A propos du groupe Primonial(i)

Primonial, leader indépendant en gestion de patrimoine et en asset management, propose une gamme complète de solutions d’épargne investies dans un large éventail de classes d’actifs, en architecture ouverte. Le groupe Primonial intervient principalement dans les domaines de l’assurance vie, de l’asset management et de l’Immobilier, en s’appuyant sur des équipes d’investissement reconnues pour leur expertise. Avec plus de 45 milliards d’euros d’actifs gérés ou conseillés, le groupe Primonial déjà présent dans plusieurs pays affirme son empreinte européenne.

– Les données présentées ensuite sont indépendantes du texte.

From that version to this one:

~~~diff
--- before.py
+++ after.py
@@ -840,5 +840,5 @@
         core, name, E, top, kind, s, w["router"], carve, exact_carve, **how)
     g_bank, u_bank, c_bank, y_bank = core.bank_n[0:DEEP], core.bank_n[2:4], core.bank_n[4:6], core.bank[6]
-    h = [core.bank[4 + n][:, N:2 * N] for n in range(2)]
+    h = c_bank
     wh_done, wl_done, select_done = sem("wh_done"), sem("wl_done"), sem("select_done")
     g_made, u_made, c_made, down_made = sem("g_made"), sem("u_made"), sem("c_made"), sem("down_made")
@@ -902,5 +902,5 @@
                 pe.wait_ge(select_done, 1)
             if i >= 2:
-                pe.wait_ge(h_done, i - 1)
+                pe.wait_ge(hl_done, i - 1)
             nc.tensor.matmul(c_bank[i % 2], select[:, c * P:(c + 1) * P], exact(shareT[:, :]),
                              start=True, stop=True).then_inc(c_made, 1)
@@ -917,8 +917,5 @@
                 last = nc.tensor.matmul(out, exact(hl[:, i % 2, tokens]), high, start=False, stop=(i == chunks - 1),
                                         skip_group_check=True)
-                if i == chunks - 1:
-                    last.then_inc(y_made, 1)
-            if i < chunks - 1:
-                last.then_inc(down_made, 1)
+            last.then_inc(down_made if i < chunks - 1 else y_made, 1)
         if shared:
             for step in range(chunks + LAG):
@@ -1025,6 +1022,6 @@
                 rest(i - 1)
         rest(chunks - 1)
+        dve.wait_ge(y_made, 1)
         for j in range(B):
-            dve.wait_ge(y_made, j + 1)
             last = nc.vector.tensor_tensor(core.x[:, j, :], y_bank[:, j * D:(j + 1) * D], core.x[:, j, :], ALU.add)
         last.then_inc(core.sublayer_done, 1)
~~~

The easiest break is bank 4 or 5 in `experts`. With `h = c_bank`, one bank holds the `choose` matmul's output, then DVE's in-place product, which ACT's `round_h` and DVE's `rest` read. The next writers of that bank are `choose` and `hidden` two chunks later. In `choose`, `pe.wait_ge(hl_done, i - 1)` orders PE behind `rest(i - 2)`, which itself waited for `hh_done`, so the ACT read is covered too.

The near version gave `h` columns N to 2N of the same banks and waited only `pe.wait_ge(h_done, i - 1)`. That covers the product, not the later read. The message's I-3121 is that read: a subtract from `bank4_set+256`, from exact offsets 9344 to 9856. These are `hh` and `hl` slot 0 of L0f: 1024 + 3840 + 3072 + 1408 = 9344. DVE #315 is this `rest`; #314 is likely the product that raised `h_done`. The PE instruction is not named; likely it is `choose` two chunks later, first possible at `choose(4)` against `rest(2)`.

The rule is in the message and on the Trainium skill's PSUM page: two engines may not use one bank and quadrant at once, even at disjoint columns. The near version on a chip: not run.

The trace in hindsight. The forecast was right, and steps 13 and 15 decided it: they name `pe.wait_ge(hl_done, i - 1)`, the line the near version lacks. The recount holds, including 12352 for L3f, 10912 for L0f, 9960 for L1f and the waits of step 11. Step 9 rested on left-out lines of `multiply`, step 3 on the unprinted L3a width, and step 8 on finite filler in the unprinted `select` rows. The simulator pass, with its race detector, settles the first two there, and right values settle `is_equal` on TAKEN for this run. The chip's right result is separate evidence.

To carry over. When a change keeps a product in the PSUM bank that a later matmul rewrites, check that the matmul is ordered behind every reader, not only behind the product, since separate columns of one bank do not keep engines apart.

 (i) Information extraite d’un document officiel de la société 

Nouveau record de collecte pour les SCPI de Primonial en 2019

Ses 5 principales SCPI ont collecté 1,343 Md€ en 2019. C’est près de 50% de plus qu’en 2018. L’ensemble des solutions investies en immobilier du groupe Primonial connaît en outre un succès inédit : 6 Md€, sur une collecte brute globale de 11,4 Md€.

C’est l’un des premiers chiffres officiels du marché… Primonial vient d’annoncer, outre le niveau de sa collecte brute globale, tous produits de placement confondus, celle réalisées par ses SCPI. Et le chiffre publié, comme attendu, établit un niveau record.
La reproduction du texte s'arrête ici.